In brief, in our experience deer tend to use the same trails over the years, even over the generations. What changes with hunting pressure is the time they use them: from daylight to night as the season progresses.

It’s gotten to the point that whenever I’m scouting and find good trails — or even better, good trail intersections — even if it’s an area I know I’m hunting exclusively, I immediately start scanning nearby trees for the telltale remnants of old wooden tree stands from the era when “open land” was the norm. And 90 percent of the time, I find them, even if they’re just a couple of boards hanging from a branch juncture. Which tells me that deer have been using the trails I hunt today since before the Causeway was built — at least.

Since Pelayo had just lost our bet on the Saints-Cowboys game (he bet on the Cowboys) he was tasked with “driving,” while Eddie and I perched in our climbers on the corners of the burn.

“How long can it possibly take to walk across that thicket?” I was grumbling by 8:45 — when I caught movement to my left!

I focused — and saw a strange shape that hadn’t been there before. I’d been scanning this place for going on three hours. I had the contours memorized. Now something was different. The sun was already high, the morning cloud cover had gone — so I caught the gleam of an antler!

Now the shakes started big time. But my rifle was across my lap. The little buck (looked ideal for fajitas and venison Parmesan!) was rock still — as was I. He moved back into the thicket so I s-l-o-w-ly started bringing the gun up. With my elbows on my lap, I finally steadied the scope.

A 4-point at least — maybe a 6.

“Deep breath now,” I advised myself — just as the deer started walking, following the edge of the burn.
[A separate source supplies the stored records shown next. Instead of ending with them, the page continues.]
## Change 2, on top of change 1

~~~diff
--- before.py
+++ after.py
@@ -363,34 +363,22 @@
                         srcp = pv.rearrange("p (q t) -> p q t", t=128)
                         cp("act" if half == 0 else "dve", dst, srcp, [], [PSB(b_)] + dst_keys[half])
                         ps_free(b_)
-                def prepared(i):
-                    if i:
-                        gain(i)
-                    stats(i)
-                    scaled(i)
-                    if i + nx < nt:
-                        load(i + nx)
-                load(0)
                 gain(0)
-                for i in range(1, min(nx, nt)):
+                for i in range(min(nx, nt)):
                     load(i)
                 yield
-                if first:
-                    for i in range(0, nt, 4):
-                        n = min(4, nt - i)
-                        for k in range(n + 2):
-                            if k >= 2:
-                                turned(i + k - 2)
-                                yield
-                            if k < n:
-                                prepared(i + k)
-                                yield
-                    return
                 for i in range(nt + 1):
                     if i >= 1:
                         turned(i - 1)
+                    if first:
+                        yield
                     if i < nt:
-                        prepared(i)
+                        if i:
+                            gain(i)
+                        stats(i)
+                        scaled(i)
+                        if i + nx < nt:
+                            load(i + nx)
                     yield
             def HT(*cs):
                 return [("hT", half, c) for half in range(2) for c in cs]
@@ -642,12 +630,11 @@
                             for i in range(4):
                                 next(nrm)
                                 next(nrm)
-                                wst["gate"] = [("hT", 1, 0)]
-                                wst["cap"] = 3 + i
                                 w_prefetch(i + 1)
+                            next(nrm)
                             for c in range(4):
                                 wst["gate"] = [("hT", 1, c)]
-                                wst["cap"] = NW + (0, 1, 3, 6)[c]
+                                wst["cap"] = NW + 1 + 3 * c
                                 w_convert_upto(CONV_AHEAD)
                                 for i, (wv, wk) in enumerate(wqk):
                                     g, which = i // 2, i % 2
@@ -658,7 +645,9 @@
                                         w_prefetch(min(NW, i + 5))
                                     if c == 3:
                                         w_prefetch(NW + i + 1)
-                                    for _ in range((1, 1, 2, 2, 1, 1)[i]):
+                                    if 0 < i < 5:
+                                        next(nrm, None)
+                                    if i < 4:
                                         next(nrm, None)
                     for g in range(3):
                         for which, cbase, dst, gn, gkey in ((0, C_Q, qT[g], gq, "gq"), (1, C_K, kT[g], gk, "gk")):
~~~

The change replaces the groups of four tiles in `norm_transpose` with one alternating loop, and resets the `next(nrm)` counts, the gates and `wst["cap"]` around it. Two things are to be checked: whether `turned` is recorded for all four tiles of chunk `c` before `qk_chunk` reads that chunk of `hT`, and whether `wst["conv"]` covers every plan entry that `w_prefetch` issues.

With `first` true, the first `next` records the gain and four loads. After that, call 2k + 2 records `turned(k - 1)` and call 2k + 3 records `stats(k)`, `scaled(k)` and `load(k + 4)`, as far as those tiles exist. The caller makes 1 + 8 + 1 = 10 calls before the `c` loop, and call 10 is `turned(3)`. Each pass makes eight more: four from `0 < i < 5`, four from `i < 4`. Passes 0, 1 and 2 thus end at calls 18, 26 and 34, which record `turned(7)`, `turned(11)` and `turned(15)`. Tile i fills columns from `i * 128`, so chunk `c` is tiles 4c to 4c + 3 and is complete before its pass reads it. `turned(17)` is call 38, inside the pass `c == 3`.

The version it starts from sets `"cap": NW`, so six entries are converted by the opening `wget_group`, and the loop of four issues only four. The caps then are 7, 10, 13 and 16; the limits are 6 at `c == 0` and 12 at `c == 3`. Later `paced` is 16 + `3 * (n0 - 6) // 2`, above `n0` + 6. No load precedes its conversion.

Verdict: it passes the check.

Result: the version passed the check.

I was a basket case.

Then he stopped — and looked straight at me from a distance of maybe 80 yards. A classic standoff. A second ago I described him as “a shape that hadn’t been there earlier,” and he probably thought the same about me, 23 feet into this black gum and with very little leaf and branch cover around me.

“Good heavens!” I said to myself. “He ain’t gonna stand there forever!”

The crosshairs steadied on the juncture of his neck and shoulder. I started squeezing ….

PE-TOW!

He collapsed and started kicking — kicking — kicking. Leaves and mud going everywhere.

“Will he get back up? Did I just stun him?” I wondered while shakily cranking in another round. Then I focused through the scope and saw his tail give those last few shakes and quivers.

Nope. No need for another shot.

Amigos, is there a more glorious feeling afield!

Pelayo and Eddie waited all of 60 seconds after the shot before texting me.

The mud in bottoms captures every deer track and keeps them fresh looking for days. Most deer don’t actually travel in the bottom itself. It’s just that the relatively few times they do they leave such pretty tracks. Most deer trails run parallel to the bottom but halfway up the ridge from it.

Also, the few white oaks that grow in this type of timber are usually on the ridges. And we all know about white oak acorns. Tracks don’t show up so nicely on these leaf-carpeted ridges, but if you look closely you’ll usually find browsing sign and droppings in a semblance of a pattern along a semblance of a trail.

Hunting up here gets you away from the crowds and on the better traveled deer trails.

Oh, and Pelayo nailed one the following week, a nice 5-point. But he shot it over a rye and clover food plot. That doesn’t count.